Hacker News new | ask | show | jobs
by timr 1348 days ago
> That is incorrect. The title is completely wrong....Look at the confidence interval. This study was both consistent with a 36% reduction in deaths or a 16% increase in deaths. It's just a really wide range. All we can say about this study is that it didn't gather enough data to identify the size of the effect, not that there wasn't an effect.

In a randomized controlled trial you either find a significant difference in your metrics, or you don't. There's no other option. In all cases where you don't find a significant difference, the problem is that the confidence interval is too wide for whatever difference seems to exist. Your argument here is a fallacy (i.e. "you just didn't do a big enough sample!") which is a variant of my personal favorite: "it would have worked if you'd done X, Y or Z!"

There's always another X, Y, or Z. The negative study is always too small for the people who believe in the thing it's testing. As a supporter of some intervention, the onus is therefore on you to prove your claim in a demonstrated scenario, not on everyone else to disprove it in all scenarios. Could it be true that colonoscopies have some significant benefit to mortality smaller than detectable by a 80,000-person RCT? Sure. But that doesn't make the headline wrong.

This study didn't find a mortality benefit. Arguing that there's some theoretical other study that might find a benefit isn't relevant.

1 comments

> In a randomized controlled trial you either find a significant difference in your metrics, or you don't. There's no other option.

This is a poor way of thinking about statistics. Whether you reject or not a sharp null hypothesis doesn't give you much information (See for example: https://www.gwern.net/Everything). Failing to reject in particular, can be compatible with a wide range of effects.

>In all cases where you don't find a significant difference, the problem is that the confidence interval is too wide for whatever difference seems to exist.

With enough data, there could totally have been a tight range around no effect or a small effect.

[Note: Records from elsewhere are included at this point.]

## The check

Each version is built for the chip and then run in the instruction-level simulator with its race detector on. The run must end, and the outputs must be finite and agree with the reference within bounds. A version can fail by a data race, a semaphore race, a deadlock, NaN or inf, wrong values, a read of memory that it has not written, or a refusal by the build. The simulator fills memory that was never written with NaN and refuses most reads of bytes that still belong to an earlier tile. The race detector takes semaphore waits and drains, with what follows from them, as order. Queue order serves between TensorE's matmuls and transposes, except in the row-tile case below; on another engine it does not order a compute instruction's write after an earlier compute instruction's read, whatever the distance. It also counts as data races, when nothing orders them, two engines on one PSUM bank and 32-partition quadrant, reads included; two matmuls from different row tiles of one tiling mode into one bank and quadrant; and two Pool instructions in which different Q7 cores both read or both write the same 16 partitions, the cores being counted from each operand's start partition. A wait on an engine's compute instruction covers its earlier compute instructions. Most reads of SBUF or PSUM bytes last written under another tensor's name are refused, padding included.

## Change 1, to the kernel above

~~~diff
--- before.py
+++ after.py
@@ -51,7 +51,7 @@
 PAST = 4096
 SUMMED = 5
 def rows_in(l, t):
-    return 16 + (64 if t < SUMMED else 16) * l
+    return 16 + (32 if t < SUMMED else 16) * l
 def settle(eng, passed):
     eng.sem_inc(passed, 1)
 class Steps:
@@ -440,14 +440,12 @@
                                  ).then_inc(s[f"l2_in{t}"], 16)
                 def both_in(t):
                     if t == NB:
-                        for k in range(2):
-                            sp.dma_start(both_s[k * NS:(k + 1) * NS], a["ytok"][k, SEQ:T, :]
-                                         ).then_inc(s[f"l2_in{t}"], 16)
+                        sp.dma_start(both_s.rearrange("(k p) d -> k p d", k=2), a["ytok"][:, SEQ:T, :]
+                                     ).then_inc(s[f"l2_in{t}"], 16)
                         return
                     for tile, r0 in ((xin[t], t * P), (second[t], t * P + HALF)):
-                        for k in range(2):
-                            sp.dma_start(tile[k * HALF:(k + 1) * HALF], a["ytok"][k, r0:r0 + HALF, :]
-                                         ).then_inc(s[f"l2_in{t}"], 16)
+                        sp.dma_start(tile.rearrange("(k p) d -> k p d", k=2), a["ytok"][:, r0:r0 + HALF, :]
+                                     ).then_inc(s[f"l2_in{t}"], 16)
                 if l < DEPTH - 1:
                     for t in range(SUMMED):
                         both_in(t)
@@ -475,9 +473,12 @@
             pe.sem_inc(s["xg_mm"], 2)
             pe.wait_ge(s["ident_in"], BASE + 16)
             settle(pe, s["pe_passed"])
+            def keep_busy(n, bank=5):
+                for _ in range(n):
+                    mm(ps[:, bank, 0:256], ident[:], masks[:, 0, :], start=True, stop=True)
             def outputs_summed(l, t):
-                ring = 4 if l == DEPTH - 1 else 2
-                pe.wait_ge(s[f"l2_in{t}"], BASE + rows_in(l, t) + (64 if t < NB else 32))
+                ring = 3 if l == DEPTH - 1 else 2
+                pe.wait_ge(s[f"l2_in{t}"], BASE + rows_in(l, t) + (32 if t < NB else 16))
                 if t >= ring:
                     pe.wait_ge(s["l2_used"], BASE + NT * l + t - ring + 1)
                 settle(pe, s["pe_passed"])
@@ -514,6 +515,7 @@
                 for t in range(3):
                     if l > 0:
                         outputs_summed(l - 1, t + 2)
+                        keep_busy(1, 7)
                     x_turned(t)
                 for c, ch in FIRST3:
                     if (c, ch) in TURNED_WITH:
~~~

This is not what we got here though.

Also note that other variables such as cancer risk came out significant, so while this study doesn't provide much inductive evidence around cancer death, we do get some deductive evidence based on the known link between cancer and death. Not to mention that cancer and cancer treatments are not fun even when they don't kill you.

> With enough data, there could totally have been a tight range around no effect or a small effect. This is not what we got here though.

What the trial showed was a small effect with a wide uncertainty on a big sample. We cannot distinguish this from zero.

Again, could the observed effect be significant with a larger trial? Sure. But that's always true for a negative result. The objection carries no information.

>could the observed effect be significant with a larger trial? Sure. But that's always true for a negative result.

Sure, this is true, it's one of the reasons why results being significant or not is not very relevant. At some point you want to move towards whether the effect size is in a clinically relevant range or not.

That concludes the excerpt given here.